Work required -> Scan the records below and copy every line that contains the string "shape".

(Data extracted from a collection)
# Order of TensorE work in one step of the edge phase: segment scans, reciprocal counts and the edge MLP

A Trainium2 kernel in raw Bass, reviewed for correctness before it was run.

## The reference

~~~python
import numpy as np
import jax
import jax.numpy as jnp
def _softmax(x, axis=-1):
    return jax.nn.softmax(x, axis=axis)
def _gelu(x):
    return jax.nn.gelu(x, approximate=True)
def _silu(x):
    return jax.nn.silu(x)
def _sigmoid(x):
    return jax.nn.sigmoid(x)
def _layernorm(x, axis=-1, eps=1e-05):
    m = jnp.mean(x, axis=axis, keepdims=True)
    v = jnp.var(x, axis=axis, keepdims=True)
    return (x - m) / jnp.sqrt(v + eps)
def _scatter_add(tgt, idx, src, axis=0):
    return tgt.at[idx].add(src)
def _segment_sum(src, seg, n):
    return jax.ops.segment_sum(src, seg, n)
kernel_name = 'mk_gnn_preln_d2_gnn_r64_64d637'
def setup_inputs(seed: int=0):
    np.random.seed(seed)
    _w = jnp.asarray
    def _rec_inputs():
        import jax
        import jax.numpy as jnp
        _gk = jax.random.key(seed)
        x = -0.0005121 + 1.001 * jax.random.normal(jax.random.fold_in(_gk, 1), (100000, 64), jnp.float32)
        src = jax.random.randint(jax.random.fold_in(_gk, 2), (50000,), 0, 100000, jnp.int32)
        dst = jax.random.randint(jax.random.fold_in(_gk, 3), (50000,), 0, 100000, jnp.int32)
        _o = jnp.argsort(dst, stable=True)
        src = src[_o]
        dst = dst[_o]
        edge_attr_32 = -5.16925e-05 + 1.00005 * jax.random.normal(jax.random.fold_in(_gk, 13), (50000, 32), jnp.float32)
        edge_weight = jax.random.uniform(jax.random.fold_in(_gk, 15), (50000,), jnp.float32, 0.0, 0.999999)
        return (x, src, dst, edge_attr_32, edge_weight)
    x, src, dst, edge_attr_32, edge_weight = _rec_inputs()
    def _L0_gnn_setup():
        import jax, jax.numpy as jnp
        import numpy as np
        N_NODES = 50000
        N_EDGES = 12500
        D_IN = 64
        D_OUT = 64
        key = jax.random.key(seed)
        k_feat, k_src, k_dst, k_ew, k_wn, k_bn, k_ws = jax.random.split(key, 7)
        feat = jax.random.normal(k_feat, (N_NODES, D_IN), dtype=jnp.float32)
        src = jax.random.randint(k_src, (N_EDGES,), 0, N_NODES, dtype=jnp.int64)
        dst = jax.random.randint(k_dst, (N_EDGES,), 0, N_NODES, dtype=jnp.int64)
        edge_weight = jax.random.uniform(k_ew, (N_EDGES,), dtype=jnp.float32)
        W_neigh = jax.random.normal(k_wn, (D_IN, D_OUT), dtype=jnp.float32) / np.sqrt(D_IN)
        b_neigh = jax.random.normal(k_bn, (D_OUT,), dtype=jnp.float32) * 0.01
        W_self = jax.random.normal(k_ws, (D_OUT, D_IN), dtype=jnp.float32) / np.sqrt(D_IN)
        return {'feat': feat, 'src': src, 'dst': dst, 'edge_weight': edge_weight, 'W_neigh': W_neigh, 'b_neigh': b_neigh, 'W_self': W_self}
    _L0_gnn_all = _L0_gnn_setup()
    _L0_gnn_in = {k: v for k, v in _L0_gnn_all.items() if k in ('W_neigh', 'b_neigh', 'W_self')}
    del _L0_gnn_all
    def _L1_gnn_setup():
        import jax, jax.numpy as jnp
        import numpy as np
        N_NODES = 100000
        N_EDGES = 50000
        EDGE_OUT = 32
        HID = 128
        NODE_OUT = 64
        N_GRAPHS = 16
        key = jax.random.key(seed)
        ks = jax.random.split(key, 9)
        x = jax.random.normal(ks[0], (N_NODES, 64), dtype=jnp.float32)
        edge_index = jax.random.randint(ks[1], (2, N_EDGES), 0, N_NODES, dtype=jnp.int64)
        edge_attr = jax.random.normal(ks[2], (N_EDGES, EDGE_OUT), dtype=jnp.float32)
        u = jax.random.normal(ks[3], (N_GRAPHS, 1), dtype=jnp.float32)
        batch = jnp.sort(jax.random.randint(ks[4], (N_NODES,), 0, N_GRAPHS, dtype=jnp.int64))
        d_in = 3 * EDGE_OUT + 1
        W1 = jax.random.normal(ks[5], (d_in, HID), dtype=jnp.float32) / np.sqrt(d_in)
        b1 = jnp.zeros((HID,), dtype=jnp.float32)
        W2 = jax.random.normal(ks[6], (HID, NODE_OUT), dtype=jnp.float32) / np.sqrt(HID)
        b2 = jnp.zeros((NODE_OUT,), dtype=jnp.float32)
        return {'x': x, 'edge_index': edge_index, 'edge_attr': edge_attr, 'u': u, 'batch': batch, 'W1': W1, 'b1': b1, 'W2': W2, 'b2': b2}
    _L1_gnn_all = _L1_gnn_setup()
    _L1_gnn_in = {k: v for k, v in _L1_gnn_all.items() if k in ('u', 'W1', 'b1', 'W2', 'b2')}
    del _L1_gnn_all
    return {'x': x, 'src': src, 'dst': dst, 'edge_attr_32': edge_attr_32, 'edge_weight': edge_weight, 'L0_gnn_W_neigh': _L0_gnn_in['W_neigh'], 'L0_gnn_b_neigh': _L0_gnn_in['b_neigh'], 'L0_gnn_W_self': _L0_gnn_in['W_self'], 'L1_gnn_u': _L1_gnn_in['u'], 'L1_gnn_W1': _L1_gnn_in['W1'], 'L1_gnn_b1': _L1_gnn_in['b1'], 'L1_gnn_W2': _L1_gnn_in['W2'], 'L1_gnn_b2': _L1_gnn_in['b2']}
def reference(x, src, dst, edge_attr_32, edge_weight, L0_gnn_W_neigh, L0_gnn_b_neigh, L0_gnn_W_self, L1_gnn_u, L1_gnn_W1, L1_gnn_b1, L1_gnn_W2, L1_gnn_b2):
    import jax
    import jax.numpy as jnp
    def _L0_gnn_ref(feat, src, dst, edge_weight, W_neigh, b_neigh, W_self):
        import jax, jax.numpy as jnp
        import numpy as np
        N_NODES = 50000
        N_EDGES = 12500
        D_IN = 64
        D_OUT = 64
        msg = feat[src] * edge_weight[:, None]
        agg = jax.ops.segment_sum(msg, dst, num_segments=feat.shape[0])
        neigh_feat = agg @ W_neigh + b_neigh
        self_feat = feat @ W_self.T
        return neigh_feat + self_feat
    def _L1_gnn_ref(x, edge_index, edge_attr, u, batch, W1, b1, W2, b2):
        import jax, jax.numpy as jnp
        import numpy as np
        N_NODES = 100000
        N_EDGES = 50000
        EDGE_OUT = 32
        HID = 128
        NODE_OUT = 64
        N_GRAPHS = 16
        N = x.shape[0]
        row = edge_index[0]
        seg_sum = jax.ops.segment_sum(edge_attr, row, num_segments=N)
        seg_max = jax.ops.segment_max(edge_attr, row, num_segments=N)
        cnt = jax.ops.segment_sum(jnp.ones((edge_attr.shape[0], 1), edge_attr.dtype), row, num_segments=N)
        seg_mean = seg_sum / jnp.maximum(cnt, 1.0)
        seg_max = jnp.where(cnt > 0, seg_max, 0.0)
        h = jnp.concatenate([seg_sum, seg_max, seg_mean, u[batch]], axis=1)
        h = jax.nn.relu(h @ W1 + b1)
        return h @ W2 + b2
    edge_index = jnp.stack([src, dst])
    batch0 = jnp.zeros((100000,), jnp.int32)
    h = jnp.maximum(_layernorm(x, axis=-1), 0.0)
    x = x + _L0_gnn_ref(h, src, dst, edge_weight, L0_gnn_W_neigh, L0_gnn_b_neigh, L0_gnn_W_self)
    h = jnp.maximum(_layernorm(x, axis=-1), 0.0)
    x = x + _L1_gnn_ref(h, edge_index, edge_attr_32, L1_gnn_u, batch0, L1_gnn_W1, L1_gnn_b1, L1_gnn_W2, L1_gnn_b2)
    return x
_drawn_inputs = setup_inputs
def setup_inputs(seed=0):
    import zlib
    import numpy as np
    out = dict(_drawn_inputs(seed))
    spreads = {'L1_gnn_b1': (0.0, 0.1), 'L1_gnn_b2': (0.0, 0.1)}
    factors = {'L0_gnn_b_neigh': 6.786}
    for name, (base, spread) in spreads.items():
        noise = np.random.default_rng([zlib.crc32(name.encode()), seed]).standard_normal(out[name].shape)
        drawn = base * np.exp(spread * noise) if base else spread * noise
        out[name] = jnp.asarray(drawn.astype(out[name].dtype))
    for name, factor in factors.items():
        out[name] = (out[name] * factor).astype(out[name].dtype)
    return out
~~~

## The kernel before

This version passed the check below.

Answer space ->
        agg = jax.ops.segment_sum(msg, dst, num_segments=feat.shape[0])
        N = x.shape[0]
        cnt = jax.ops.segment_sum(jnp.ones((edge_attr.shape[0], 1), edge_attr.dtype), row, num_segments=N)
        noise = np.random.default_rng([zlib.crc32(name.encode()), seed]).standard_normal(out[name].shape)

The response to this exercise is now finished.